■ Saved data entries
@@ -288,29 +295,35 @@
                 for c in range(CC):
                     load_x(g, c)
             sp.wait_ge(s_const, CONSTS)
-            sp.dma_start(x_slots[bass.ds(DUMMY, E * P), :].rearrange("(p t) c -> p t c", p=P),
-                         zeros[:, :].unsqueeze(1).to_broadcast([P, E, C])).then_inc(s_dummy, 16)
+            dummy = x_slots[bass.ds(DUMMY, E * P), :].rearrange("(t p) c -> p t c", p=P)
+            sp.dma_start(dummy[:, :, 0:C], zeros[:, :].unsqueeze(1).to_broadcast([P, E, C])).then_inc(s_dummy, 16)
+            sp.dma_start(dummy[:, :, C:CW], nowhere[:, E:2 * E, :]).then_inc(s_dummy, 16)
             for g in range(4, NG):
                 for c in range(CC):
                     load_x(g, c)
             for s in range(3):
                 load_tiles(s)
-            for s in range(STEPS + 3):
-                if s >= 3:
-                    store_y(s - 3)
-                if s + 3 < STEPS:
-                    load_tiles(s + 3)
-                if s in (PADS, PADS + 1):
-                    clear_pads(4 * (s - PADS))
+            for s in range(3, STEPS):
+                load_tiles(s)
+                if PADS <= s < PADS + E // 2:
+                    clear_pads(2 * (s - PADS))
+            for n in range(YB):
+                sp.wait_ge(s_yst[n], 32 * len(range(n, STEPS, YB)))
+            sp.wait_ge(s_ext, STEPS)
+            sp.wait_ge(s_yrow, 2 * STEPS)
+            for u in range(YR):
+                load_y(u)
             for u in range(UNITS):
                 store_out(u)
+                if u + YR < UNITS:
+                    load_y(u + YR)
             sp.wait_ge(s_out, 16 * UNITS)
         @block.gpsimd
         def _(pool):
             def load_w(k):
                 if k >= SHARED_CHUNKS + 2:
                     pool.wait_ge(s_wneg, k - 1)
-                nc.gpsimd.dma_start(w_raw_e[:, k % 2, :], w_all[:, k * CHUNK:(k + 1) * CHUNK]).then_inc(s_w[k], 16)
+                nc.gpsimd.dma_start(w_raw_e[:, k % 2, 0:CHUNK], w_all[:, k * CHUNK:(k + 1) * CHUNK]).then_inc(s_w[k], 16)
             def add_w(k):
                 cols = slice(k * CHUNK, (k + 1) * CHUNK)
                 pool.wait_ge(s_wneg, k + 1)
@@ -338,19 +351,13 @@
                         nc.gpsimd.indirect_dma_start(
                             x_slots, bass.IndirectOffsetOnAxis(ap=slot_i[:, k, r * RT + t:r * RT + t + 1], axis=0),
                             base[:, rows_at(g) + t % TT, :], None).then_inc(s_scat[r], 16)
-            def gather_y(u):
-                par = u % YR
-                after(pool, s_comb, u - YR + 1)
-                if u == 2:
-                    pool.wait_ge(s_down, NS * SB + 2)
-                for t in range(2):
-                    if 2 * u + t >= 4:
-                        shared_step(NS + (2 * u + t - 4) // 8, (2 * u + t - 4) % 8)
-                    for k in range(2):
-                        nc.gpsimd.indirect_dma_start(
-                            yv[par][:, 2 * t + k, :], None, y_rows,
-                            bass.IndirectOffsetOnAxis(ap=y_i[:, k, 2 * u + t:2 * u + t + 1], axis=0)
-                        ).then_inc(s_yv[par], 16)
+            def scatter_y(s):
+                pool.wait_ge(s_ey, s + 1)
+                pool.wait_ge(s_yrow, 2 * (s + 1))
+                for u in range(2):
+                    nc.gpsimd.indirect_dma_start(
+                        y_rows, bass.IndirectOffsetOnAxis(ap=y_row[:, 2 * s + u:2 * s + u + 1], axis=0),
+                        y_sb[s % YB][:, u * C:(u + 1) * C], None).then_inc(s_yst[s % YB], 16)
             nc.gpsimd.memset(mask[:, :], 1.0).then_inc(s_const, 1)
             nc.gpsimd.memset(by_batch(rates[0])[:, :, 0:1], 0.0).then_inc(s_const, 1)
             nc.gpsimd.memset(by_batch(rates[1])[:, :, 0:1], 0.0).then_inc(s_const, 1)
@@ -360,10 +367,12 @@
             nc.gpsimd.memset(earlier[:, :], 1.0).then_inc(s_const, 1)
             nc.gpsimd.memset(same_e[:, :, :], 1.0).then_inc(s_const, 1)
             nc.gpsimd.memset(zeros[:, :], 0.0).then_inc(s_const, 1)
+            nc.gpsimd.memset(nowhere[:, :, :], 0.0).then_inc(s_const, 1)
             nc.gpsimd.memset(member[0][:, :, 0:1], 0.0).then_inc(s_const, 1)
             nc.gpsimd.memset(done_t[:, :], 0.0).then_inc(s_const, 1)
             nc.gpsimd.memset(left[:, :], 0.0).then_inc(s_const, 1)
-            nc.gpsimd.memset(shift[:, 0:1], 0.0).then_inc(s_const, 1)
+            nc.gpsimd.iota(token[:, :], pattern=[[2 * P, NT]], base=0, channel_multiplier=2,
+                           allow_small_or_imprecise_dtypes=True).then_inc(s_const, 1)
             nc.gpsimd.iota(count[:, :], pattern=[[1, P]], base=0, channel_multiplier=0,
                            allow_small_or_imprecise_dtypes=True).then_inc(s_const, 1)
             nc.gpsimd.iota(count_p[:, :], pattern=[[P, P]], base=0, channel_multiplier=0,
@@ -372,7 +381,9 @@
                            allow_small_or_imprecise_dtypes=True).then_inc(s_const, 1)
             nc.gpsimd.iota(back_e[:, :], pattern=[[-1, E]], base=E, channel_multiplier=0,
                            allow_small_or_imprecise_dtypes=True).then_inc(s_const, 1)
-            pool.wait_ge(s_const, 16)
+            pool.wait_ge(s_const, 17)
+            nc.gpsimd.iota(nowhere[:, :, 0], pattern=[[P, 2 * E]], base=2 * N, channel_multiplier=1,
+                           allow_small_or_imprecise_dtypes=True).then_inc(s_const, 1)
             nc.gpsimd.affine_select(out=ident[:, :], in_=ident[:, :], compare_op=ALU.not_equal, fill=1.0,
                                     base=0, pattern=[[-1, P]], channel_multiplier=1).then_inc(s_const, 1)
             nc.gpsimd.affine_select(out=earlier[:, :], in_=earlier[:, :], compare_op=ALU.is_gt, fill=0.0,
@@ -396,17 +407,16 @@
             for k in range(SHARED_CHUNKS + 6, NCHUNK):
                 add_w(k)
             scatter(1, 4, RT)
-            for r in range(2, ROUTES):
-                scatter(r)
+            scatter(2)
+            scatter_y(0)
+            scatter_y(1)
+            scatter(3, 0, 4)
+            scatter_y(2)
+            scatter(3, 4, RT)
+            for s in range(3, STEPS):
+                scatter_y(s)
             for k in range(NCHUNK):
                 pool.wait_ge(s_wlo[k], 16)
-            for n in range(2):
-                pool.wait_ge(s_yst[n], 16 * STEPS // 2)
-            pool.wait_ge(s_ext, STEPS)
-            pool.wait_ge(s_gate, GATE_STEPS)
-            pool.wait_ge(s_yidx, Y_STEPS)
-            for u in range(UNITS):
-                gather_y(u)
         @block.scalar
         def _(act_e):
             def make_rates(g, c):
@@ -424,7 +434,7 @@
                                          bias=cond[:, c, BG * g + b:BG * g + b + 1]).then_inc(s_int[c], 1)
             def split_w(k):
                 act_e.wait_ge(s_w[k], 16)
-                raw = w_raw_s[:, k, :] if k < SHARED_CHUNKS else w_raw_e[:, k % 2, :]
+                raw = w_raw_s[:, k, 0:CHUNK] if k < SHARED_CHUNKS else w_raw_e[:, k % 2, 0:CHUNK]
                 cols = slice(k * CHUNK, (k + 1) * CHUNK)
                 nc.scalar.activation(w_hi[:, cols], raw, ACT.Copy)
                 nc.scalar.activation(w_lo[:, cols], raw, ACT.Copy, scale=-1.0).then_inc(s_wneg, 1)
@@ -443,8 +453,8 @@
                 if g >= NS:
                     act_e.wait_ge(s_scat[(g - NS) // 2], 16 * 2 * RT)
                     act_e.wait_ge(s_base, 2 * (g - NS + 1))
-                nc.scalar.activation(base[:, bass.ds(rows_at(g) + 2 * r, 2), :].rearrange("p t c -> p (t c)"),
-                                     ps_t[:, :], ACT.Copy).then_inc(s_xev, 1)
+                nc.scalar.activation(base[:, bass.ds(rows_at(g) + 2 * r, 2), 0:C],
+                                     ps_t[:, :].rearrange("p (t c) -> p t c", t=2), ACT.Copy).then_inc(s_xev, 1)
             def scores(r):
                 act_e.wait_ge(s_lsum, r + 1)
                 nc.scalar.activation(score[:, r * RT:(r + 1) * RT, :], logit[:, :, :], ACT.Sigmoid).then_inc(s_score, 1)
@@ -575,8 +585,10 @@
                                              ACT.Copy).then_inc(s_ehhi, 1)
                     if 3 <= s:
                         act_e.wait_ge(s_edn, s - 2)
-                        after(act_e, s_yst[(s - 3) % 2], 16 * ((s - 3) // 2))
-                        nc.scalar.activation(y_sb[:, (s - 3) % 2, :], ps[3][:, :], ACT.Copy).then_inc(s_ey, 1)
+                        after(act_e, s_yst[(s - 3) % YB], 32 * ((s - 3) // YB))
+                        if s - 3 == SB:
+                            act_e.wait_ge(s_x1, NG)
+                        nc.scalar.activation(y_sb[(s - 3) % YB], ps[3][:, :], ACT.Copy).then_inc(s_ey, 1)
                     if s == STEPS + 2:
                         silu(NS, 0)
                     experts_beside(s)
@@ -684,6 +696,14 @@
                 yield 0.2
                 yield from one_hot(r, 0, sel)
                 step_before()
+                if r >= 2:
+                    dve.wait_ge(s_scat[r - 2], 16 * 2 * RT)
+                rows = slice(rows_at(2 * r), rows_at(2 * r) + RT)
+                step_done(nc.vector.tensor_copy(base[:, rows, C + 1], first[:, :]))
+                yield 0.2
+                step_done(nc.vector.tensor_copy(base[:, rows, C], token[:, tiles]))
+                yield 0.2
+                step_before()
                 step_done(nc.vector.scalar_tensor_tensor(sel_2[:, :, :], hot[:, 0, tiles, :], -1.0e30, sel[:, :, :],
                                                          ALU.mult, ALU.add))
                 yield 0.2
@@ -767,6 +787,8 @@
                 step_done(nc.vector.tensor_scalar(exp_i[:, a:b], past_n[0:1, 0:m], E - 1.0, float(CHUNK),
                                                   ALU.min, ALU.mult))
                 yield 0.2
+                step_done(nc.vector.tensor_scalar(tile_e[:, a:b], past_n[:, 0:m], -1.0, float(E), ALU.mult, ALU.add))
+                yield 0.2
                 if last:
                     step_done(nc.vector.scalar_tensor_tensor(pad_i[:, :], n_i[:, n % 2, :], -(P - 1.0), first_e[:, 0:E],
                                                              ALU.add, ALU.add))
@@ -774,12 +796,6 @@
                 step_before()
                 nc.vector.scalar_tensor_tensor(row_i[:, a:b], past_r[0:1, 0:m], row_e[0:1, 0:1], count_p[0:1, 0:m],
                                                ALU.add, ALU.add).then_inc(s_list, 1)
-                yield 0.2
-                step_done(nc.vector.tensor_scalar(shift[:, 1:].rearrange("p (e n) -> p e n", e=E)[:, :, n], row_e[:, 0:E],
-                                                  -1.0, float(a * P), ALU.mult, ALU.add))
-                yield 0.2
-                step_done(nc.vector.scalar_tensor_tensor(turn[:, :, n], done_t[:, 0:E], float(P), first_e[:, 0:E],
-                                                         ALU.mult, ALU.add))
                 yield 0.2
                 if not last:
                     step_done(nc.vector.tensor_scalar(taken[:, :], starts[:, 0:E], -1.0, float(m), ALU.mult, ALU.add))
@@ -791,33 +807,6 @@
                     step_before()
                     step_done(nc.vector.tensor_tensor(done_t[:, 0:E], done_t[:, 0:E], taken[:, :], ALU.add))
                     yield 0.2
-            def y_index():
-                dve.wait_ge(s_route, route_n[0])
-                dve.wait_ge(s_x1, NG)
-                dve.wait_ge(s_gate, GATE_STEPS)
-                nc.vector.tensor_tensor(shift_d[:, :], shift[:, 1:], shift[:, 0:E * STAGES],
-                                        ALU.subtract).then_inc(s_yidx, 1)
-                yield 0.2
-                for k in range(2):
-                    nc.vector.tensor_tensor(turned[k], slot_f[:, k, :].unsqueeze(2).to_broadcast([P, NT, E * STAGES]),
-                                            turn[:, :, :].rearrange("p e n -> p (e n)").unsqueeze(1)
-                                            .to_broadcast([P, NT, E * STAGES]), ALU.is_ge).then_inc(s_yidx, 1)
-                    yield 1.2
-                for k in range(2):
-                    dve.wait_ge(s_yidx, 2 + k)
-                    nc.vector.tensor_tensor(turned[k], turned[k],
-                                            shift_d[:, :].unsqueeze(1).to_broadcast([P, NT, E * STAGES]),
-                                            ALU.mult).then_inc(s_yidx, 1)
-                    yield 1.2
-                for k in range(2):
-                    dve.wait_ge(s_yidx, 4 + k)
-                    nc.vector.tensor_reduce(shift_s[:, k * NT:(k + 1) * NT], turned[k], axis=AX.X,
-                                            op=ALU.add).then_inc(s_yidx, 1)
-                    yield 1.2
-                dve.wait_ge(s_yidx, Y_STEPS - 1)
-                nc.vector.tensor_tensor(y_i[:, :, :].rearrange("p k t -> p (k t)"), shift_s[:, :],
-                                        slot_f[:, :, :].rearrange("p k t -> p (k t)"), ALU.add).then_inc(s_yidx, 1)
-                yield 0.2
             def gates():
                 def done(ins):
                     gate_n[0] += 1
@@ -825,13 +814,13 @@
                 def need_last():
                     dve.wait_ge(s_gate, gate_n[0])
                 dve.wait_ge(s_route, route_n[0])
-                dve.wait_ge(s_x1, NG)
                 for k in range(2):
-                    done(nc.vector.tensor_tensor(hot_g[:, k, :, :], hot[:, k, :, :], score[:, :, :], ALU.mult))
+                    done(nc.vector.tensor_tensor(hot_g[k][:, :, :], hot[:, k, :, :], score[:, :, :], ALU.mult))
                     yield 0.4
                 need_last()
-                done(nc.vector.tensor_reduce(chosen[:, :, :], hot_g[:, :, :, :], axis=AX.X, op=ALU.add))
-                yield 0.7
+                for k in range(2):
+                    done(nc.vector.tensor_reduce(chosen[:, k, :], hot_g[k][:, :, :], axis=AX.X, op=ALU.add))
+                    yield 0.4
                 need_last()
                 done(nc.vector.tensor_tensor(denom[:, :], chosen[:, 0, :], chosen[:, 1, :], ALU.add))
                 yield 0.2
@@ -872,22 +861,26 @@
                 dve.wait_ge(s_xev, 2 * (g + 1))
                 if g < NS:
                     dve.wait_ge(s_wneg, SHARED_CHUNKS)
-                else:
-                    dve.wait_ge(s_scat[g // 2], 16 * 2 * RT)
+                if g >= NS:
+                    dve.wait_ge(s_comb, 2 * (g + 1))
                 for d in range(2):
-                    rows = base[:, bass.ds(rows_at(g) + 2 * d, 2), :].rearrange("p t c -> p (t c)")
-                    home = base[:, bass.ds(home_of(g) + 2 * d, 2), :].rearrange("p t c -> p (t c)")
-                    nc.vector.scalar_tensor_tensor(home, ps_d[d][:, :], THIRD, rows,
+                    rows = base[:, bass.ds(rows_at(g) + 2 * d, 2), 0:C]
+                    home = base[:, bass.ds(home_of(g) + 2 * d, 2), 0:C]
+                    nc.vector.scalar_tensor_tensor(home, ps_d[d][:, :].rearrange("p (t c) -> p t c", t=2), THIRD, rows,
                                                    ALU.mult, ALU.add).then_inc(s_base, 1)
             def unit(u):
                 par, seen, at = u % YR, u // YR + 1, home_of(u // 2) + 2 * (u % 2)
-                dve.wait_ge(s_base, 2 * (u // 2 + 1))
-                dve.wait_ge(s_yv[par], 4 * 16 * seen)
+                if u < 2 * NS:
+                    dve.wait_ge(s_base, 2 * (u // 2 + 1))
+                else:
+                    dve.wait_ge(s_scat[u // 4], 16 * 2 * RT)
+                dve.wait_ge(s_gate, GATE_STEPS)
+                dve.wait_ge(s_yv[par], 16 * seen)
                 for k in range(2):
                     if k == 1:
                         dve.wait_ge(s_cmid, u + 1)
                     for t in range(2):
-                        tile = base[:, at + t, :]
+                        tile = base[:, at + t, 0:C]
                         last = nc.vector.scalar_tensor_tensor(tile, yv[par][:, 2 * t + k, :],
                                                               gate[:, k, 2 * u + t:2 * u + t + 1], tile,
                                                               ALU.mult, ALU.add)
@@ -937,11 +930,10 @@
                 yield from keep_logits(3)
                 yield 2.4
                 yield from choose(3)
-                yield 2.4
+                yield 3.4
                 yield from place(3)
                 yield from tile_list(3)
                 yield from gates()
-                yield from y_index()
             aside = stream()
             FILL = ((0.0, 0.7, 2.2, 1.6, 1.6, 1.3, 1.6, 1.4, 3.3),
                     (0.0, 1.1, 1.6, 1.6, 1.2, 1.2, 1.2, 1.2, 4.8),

■ What is being asked
Repeat the records above line by line, from the first line through the line that contains "s in range(STEPS".

■ Answer below
@@ -288,29 +295,35 @@
                 for c in range(CC):
                     load_x(g, c)
             sp.wait_ge(s_const, CONSTS)
-            sp.dma_start(x_slots[bass.ds(DUMMY, E * P), :].rearrange("(p t) c -> p t c", p=P),
-                         zeros[:, :].unsqueeze(1).to_broadcast([P, E, C])).then_inc(s_dummy, 16)
+            dummy = x_slots[bass.ds(DUMMY, E * P), :].rearrange("(t p) c -> p t c", p=P)
+            sp.dma_start(dummy[:, :, 0:C], zeros[:, :].unsqueeze(1).to_broadcast([P, E, C])).then_inc(s_dummy, 16)
+            sp.dma_start(dummy[:, :, C:CW], nowhere[:, E:2 * E, :]).then_inc(s_dummy, 16)
             for g in range(4, NG):
                 for c in range(CC):
                     load_x(g, c)
             for s in range(3):
                 load_tiles(s)
-            for s in range(STEPS + 3):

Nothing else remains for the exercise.